Supplementary Figure 3. DFOIL results for all possible introgression events, involving ingroup lineages (P1, P2, P3, P4, P1P2 and P3P4), midgroup lineages (N2) or the outgroup and lineages outside the quintet (P5 and O). Using approach 1 (see Material and Method in main text), 100 random species trees with 20 extent species at the end and one introgression were simulated. For each event the corresponding 4 signs pattern is represented by +/−/0 signs (see text). A pattern represents the observed values of four D-like statistics DFO⁠, DIL,⁠

DFI⁠, and DOL (see supplementary materials).

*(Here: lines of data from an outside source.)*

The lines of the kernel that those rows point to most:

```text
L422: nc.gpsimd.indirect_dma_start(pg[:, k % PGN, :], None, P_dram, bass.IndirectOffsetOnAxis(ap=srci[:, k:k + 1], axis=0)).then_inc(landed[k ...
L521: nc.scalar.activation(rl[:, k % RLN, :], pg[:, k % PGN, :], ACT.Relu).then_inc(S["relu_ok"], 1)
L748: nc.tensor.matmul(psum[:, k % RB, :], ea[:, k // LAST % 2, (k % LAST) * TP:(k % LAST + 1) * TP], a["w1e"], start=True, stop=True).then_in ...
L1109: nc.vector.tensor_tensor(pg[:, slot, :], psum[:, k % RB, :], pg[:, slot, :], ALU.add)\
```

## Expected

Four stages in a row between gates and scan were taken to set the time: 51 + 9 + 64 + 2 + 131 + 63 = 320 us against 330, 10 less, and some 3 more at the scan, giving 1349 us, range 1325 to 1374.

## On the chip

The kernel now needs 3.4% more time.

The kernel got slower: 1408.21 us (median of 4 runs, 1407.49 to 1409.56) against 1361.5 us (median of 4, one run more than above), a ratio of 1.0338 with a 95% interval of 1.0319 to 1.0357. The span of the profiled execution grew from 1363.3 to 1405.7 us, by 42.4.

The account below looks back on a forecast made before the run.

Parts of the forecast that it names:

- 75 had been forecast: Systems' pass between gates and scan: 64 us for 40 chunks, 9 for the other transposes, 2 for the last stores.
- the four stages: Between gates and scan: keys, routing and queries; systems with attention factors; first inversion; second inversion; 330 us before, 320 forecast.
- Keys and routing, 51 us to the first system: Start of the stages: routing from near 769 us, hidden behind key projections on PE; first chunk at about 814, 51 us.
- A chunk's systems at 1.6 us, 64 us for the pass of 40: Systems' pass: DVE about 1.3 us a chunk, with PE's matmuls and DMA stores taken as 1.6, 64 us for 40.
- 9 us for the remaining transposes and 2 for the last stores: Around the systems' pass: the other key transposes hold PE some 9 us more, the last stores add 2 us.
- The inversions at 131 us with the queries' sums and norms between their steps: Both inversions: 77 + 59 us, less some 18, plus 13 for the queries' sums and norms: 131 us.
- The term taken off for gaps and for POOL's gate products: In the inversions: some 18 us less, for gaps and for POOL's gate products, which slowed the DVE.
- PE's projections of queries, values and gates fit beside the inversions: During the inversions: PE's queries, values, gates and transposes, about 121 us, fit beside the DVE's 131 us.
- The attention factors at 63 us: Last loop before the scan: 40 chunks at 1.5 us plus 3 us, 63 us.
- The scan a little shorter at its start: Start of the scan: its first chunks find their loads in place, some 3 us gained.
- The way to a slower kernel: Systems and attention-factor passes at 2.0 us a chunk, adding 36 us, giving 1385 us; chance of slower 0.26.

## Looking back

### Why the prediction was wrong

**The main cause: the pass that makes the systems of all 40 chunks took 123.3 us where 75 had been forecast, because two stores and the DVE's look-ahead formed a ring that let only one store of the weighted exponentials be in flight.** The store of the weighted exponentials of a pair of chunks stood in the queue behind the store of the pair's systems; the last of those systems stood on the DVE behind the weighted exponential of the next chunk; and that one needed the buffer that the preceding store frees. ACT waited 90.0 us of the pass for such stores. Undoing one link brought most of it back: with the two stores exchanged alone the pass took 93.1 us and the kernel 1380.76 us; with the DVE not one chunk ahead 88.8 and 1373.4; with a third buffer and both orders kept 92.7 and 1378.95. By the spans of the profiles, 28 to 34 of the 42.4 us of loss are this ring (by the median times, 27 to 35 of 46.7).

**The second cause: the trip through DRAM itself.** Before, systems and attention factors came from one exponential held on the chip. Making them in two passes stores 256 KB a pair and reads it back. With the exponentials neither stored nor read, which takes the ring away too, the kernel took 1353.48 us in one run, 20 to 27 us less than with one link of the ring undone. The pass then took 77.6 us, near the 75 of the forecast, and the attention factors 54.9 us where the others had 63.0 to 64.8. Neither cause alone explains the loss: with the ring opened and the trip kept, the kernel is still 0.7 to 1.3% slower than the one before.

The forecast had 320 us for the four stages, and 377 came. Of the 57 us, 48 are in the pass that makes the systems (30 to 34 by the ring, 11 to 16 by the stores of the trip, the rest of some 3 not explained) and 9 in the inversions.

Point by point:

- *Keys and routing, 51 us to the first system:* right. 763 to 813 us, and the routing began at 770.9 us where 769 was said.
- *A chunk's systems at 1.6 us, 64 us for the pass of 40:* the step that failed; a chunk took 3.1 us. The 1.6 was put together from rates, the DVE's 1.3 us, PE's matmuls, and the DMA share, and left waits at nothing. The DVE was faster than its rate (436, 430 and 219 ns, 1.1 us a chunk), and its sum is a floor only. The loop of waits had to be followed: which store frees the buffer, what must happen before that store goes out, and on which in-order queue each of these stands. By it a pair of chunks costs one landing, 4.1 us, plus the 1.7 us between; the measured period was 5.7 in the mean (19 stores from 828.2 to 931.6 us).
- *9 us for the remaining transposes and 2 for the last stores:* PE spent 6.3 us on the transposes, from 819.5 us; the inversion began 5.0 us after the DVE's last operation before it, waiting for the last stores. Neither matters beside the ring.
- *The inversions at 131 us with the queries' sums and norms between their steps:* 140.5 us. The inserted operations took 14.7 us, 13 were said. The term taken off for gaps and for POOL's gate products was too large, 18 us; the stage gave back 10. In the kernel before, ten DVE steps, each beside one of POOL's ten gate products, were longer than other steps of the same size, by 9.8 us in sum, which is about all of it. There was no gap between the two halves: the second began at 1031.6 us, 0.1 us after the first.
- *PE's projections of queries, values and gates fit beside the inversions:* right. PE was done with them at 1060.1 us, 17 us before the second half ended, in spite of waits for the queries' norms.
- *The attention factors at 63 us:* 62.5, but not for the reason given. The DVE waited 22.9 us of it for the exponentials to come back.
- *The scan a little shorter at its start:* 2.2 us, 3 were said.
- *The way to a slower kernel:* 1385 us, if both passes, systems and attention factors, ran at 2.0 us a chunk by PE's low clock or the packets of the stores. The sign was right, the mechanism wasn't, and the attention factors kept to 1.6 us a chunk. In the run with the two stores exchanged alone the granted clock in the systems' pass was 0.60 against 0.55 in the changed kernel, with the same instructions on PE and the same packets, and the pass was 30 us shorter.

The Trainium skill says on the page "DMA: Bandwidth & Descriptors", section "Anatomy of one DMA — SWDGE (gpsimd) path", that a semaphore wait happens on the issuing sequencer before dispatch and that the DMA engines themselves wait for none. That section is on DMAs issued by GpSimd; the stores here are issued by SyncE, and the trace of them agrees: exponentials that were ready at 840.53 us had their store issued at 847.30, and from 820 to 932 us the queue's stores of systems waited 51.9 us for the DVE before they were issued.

Supplementary Figure 4. Effect of the outgroup distance on the proportion of erroneous interpretation of the DFOIL. Proportion of erroneous interpretations due to ghost midgroup introgression observed (y-axis), function of the range for R which quartet are considered (x-axis). Supplementary Figure 5. Effect of the size of the species tree on the proportion of erroneous interpretation of the D-statistics. Proportion of erroneous interpretations observed (y-axis), function of the number of extinct lineages in the species tree (x-axis). Species trees were simulated using 4 rate, pext

(pext = 0, 0.3, 0.6, 0.9). For each parameter pext, 1000 species trees were simulated with 20 extant species at the end and with 100 introgressions sampled.